MobileRead Forums - View Single Post - Strange Â character appearing throughout e-book text

charleski · 01-26-2010, 09:10 PM

Quote:

Originally Posted by Valloric

Actually no. Sigil (actually embedded HTML Tidy) fixes most markup errors and also extracts any inline CSS into a style tag, but it won't strip out code. Although Tidy can refactor some parts of the markup on rare occasions. It will also pretty-print it, but that's just whitespace.

I put great emphasis on preserving the user's original code.

Sorry, but while Sigil is a very useful program, it (or HTML Tidy) engages in code refactoring with certain assumptions that results in some elements being lost. In the vast majority of cases this has no impact, or (as here) results in errors being automatically fixed.

But it has the possibility to introduce errors. I've attached 2 tiny epubs I made to demonstrate this.

This first ('Sigil test Original.epub') was deliberately created using ANSI encoding in Notepad++ and (correctly) specifies ISO-8859-1 encoding in the xml specification. The accented 'é' appears correctly in both ADE and Calibre's epub reader.

The second ('Sigil test opened in Sigil.epub') is the same file which has simply been opened in Sigil and immediately saved without any editing. the 'é' has now become a '?' in ADE and Calibre, because Sigil assumed that the encoding was utf-8, disregarding the encoding specified in the file, and changed the encoding attribute in the specification.

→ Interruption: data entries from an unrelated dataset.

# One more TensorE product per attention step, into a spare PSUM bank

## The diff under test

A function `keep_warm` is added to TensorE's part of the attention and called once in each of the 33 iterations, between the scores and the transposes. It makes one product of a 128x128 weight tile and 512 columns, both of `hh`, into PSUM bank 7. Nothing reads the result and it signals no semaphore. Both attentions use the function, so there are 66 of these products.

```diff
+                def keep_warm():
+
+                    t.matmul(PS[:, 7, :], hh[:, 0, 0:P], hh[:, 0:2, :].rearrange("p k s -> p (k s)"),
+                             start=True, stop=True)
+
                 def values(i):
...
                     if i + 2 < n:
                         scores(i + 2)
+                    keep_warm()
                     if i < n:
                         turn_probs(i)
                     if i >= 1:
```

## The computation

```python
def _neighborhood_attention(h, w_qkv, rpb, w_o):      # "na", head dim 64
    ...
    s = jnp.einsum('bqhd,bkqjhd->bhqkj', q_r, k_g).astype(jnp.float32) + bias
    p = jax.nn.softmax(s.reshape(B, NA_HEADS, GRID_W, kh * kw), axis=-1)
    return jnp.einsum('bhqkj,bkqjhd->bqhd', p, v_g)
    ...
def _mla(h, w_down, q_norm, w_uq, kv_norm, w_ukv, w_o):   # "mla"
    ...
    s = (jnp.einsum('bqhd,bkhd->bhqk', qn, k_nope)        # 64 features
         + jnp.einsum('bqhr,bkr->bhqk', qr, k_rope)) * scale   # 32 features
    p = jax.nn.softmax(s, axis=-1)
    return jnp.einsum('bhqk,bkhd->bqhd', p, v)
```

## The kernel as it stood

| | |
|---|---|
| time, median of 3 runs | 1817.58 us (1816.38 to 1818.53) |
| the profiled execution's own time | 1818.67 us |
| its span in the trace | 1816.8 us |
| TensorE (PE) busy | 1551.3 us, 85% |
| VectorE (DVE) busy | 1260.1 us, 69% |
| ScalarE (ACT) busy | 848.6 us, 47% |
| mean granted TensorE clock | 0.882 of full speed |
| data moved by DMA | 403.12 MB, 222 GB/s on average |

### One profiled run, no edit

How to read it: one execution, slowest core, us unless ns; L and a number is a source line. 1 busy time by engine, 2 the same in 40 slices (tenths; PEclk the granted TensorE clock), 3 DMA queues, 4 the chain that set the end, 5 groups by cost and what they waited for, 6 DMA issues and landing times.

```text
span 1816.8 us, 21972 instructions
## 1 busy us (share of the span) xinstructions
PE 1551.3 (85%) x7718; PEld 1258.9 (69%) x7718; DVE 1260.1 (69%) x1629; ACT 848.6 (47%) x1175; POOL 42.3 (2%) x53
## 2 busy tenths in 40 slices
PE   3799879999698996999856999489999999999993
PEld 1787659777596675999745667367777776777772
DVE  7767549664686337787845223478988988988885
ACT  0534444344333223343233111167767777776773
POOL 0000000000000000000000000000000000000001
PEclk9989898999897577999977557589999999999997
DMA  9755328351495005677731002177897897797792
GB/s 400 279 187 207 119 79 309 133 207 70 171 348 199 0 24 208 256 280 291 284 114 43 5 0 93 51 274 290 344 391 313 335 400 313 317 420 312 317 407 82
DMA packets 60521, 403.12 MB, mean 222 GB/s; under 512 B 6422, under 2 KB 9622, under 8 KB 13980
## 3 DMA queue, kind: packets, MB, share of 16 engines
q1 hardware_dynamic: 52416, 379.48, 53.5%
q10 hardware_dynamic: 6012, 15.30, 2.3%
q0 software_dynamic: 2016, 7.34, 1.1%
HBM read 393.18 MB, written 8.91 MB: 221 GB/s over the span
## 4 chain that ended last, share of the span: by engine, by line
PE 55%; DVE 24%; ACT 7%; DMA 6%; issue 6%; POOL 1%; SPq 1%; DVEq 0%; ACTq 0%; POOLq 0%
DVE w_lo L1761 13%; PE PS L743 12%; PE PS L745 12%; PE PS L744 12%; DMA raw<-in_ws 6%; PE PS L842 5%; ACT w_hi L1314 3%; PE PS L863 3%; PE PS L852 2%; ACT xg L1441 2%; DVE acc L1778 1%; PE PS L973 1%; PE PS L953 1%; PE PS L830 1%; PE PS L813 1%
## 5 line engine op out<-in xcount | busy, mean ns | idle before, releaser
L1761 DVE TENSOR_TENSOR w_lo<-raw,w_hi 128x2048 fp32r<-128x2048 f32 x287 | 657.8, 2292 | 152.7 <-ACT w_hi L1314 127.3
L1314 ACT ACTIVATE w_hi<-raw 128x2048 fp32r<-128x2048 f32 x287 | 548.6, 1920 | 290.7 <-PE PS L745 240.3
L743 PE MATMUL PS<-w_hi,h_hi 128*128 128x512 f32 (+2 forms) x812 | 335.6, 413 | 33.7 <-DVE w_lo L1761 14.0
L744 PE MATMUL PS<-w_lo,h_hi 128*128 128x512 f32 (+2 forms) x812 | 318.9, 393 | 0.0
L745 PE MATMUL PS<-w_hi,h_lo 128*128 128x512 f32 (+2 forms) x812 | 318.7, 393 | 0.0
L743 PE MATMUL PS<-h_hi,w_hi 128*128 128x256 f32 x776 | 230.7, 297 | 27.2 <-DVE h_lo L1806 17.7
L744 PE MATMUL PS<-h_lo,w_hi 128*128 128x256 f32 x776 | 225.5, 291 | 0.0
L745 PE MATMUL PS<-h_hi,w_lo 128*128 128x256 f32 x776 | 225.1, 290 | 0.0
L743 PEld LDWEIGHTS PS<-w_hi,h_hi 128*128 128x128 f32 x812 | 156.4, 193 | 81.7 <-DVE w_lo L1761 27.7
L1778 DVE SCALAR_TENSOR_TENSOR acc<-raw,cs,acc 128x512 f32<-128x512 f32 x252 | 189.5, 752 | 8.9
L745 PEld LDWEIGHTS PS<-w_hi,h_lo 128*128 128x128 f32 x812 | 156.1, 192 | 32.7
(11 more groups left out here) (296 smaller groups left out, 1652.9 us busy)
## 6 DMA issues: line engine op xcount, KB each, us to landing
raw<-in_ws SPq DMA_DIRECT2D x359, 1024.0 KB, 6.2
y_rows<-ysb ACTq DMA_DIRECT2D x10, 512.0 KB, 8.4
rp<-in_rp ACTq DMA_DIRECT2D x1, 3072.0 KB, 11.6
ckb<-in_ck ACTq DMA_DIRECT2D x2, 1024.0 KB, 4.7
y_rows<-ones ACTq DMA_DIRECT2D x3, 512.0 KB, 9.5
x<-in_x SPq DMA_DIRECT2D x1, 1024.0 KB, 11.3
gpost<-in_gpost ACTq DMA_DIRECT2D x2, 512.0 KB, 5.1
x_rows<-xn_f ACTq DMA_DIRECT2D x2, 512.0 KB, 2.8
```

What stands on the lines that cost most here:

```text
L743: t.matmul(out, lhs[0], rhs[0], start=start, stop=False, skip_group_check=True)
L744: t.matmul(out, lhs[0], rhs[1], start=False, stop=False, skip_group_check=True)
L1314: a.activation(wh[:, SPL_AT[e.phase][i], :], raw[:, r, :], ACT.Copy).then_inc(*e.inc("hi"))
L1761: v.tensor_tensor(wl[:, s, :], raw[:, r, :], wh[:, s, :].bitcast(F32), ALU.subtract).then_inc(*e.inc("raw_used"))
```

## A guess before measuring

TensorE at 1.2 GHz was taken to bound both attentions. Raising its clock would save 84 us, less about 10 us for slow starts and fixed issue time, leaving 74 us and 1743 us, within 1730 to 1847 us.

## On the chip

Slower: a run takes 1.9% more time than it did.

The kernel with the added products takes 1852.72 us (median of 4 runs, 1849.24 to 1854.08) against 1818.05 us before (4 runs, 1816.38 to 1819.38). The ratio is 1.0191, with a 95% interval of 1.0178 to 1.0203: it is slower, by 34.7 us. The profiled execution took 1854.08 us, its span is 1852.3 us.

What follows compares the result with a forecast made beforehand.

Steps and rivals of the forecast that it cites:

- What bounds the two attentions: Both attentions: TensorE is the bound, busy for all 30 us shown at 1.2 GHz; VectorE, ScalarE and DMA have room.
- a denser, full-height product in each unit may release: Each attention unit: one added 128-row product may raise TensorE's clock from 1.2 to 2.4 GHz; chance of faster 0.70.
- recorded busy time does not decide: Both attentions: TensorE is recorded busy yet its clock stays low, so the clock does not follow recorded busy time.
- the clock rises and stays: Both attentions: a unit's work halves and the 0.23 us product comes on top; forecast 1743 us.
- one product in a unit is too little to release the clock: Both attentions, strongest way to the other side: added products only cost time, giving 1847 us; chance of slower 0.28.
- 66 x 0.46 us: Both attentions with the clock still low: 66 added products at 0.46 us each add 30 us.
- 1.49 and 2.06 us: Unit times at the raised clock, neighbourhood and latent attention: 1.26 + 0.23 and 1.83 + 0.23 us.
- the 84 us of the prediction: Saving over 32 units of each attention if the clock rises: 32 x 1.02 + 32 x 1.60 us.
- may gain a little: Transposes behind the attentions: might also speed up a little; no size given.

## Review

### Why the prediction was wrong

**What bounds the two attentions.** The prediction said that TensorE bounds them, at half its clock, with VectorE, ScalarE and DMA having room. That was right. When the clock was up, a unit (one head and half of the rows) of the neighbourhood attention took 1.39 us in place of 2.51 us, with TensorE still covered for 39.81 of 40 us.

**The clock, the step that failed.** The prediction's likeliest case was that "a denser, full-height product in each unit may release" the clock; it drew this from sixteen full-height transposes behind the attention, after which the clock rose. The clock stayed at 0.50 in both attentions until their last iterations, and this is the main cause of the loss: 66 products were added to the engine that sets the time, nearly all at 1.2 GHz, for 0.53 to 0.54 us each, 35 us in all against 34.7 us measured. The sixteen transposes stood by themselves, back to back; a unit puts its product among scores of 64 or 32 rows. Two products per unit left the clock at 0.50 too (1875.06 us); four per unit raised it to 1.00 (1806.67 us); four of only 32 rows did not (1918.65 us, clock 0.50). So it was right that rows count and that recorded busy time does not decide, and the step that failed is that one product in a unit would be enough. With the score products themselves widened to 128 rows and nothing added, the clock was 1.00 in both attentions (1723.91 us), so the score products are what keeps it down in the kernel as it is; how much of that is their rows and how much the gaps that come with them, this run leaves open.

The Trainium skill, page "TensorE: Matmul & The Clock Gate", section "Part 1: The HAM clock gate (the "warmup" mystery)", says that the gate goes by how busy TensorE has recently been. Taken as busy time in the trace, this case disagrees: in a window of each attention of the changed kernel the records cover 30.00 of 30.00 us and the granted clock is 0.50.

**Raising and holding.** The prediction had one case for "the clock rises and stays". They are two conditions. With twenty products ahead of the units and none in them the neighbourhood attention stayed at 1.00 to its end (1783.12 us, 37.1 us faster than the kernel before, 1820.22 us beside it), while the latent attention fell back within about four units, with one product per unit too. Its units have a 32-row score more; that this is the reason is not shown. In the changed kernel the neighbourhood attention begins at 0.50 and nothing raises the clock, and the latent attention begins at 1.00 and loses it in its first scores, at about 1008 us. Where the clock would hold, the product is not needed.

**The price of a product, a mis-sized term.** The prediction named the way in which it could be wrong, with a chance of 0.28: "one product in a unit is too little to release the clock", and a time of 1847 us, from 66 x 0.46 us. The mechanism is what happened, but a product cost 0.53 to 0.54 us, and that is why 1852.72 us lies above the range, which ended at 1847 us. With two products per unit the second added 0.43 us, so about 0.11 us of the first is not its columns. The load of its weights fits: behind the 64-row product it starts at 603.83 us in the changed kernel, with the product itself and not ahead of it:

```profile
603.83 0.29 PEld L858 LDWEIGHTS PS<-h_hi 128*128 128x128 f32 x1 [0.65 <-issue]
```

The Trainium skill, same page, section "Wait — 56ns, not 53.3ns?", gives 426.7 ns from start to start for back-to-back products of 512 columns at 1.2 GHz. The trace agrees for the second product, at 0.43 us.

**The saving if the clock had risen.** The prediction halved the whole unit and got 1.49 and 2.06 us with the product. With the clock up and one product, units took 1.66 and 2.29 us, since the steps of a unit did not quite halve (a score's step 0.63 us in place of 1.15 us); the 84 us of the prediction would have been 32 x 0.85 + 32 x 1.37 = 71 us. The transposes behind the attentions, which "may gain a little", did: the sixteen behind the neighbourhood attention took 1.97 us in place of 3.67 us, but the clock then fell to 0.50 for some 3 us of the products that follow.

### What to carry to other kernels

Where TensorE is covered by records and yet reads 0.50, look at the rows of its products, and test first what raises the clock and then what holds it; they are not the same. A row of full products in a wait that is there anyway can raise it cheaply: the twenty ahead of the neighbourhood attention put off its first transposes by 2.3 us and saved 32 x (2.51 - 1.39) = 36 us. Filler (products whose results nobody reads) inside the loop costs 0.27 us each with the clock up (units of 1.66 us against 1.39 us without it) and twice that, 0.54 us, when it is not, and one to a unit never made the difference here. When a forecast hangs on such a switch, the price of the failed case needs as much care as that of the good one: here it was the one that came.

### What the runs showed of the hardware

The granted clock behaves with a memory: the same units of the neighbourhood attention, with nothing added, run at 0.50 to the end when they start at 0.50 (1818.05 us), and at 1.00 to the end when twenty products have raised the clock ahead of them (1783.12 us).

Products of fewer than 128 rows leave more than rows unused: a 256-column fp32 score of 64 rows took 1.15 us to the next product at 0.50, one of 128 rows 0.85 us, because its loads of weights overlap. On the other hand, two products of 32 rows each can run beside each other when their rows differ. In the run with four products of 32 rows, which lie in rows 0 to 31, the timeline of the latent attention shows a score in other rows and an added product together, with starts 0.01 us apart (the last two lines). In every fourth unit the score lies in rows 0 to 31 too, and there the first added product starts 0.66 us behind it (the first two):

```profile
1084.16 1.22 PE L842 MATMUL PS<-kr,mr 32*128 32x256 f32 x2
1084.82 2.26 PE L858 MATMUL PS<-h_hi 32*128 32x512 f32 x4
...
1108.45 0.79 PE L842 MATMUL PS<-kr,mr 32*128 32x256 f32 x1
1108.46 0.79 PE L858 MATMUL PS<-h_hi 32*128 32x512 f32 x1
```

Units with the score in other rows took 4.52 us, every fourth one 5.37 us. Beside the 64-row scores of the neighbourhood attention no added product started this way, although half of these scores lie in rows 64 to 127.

I don't know what you'd call this, but I'd say that was a significant change in the code. I don't think it's something that necessarily needs to be fixed, and as I said before, this behaviour can be used to fix sloppy mistakes without the user needing to know much about what they're doing. But it is something that Sigil users need to be aware of - Sigil rigidly assumes that all the text it processes is UTF-8, and any edits need to be made with that in mind. For Western languages this isn't a issue, and in fact the use of UTF-8 should be encouraged - there's no reason for people to be using ancient ANSI encoding in epubs. But it might be a problem for those who need to use UTF-16.

Sigil also strips out metadata elements in the body text xhtml that are irrelevant. Again, not a big problem for most users, though if you have a workflow that uses custom metadata fields it's something you really need to know about. If you look at the html inside the two epubs you'll see that's happened here, the custom metadata has been stripped.